[Materials provided — start]

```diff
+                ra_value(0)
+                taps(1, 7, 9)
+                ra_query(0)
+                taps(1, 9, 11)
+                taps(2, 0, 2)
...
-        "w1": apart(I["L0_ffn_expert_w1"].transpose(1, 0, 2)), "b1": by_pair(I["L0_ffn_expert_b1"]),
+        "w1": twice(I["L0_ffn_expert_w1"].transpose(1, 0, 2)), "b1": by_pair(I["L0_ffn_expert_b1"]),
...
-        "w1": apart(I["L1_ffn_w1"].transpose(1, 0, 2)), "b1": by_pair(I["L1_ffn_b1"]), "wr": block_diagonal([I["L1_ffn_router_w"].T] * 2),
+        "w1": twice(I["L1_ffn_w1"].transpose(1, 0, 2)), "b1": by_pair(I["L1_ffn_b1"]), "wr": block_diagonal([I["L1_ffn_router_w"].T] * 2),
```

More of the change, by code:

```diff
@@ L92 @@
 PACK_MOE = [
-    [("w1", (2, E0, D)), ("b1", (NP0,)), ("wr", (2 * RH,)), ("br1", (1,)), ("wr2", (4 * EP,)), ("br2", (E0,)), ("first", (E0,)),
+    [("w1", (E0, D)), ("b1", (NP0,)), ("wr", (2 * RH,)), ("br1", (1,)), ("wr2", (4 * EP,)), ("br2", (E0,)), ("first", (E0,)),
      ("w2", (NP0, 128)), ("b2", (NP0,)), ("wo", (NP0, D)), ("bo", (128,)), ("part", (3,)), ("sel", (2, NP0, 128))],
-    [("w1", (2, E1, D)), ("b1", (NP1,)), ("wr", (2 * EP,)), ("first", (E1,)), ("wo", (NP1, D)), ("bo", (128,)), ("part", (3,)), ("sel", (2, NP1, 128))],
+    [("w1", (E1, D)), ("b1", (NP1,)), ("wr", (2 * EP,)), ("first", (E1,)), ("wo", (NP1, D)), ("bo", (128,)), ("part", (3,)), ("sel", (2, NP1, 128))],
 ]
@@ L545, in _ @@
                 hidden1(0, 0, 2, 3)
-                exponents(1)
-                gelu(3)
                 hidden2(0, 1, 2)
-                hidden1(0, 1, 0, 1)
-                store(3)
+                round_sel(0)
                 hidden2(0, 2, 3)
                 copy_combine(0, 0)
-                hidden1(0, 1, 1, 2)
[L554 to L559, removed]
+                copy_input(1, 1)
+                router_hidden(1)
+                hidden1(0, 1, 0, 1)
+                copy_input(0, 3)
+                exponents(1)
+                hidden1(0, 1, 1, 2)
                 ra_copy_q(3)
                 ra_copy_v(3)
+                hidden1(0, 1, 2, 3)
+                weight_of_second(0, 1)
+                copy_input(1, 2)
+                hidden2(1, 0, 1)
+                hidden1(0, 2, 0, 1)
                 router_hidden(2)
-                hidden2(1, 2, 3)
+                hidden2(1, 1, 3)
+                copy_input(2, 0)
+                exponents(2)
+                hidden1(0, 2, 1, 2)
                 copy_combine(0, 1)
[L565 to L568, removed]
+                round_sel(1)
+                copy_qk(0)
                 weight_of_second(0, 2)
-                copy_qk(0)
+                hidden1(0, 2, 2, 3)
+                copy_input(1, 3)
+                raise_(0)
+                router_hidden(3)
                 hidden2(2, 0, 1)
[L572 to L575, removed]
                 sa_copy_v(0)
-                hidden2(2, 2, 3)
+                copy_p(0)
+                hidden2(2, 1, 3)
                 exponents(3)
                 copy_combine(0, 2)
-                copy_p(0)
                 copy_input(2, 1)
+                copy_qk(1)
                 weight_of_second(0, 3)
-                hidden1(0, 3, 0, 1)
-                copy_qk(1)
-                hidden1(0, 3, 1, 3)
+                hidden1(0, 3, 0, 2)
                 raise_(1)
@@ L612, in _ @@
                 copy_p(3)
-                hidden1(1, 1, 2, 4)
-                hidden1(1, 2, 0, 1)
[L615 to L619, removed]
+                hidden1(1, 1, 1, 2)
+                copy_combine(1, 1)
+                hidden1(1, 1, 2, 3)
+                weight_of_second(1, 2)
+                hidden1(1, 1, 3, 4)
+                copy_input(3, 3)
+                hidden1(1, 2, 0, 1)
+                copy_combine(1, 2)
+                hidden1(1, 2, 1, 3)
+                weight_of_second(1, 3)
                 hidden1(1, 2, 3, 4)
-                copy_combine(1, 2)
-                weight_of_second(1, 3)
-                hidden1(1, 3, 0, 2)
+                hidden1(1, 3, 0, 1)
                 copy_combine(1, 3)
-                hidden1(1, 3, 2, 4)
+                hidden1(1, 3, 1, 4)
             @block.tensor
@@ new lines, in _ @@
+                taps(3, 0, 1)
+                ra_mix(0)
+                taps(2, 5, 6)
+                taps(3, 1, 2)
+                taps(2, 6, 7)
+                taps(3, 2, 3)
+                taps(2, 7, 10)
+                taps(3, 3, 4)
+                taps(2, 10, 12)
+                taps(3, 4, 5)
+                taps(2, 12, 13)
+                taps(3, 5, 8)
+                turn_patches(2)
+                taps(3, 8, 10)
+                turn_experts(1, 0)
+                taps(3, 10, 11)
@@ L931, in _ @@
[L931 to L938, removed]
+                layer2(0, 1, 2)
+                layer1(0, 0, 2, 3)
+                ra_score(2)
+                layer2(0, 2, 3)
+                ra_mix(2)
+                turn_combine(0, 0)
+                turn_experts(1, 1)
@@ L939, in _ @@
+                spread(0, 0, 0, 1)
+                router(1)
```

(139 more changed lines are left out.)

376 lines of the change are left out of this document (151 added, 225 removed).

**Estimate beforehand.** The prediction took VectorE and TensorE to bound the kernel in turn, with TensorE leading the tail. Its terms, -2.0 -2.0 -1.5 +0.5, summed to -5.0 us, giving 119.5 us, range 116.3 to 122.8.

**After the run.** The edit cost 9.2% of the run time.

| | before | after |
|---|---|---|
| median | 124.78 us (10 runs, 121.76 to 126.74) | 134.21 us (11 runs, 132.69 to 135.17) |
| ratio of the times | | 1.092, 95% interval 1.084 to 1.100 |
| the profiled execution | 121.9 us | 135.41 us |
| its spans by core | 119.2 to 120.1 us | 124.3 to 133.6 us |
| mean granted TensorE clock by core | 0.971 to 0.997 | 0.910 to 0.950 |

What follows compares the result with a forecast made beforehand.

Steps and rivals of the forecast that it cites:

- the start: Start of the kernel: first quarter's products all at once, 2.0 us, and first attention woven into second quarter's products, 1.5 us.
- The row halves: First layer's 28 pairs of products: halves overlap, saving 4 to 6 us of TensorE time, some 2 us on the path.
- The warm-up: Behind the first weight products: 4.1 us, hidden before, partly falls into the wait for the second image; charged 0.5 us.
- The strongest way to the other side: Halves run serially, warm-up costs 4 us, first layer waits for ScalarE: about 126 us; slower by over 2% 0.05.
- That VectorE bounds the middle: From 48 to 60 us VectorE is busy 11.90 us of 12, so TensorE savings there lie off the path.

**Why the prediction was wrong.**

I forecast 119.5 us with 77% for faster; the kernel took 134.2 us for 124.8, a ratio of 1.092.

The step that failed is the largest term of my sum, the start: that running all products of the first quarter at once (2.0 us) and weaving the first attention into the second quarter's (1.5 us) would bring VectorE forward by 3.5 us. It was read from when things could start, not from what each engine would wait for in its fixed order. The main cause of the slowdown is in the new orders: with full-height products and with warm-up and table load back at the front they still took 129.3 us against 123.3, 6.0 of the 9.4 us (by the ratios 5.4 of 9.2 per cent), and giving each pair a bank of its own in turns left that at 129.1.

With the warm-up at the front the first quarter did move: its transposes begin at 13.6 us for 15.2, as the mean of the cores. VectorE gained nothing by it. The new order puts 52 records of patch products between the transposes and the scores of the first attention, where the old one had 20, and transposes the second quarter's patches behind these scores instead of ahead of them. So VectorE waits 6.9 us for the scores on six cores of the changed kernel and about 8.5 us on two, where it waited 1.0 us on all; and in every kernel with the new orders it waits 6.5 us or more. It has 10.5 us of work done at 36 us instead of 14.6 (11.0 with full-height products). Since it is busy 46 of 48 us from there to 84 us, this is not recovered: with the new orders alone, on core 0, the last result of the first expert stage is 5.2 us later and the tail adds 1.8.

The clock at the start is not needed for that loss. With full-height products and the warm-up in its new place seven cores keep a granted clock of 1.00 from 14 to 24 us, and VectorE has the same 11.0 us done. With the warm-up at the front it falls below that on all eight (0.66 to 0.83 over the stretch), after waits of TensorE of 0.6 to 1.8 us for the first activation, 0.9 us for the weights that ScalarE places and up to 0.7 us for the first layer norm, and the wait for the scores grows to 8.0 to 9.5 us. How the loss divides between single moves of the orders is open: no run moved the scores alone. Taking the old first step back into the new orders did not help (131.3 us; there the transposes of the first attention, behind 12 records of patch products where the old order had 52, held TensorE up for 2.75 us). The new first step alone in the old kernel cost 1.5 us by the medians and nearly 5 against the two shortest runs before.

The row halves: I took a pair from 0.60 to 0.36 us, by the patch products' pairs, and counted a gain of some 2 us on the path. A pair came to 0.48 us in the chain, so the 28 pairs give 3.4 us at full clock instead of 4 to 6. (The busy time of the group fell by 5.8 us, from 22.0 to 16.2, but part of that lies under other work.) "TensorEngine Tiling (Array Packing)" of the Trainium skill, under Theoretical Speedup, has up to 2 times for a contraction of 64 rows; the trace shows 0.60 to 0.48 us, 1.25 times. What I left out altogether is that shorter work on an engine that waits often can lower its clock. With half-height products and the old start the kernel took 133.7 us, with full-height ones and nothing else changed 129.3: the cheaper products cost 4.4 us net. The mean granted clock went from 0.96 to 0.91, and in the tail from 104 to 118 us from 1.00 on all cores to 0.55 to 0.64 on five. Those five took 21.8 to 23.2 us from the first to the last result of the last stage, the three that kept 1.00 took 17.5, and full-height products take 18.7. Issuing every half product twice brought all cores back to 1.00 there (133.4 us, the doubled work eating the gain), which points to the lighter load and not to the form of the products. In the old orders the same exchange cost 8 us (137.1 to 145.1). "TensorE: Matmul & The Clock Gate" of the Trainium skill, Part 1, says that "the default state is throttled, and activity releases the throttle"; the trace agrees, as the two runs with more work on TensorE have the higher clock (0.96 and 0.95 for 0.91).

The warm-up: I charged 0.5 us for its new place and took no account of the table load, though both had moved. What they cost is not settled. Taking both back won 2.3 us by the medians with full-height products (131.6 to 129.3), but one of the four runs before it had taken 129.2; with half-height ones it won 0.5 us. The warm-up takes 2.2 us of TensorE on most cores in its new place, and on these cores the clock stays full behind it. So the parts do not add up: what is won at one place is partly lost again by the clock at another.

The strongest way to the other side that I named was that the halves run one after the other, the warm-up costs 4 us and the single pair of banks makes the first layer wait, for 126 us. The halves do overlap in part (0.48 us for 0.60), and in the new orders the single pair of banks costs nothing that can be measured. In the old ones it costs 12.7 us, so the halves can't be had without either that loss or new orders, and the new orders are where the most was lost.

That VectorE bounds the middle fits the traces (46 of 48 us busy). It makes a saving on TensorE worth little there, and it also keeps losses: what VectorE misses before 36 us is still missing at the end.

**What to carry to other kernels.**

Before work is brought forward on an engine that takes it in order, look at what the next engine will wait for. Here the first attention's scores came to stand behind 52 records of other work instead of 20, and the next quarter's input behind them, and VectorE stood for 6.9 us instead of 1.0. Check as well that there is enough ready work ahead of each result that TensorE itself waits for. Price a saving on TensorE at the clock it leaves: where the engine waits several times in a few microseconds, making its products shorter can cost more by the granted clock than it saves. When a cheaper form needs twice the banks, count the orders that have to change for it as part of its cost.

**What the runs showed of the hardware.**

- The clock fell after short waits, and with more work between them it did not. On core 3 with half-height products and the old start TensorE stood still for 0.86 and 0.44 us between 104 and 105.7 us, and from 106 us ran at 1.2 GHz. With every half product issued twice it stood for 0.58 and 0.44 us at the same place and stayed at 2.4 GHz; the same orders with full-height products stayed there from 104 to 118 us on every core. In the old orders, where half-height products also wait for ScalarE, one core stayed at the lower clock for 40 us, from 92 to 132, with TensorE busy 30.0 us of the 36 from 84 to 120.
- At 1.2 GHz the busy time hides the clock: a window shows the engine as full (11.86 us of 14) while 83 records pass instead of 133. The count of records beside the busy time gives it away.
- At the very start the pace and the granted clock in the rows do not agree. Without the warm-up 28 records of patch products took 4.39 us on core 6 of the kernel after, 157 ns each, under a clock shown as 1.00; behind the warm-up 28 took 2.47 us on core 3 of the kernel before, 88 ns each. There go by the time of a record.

[Materials provided — finish]

_Required action_
Extract, from the material above, each line holding the word "beforehand".

_The completed task_
**Estimate beforehand.** The prediction took VectorE and TensorE to bound the kernel in turn, with TensorE leading the tail. Its terms, -2.0 -2.0 -1.5 +0.5, summed to -5.0 us, giving 119.5 us, range 116.3 to 122.8.
What follows compares the result with a forecast made beforehand.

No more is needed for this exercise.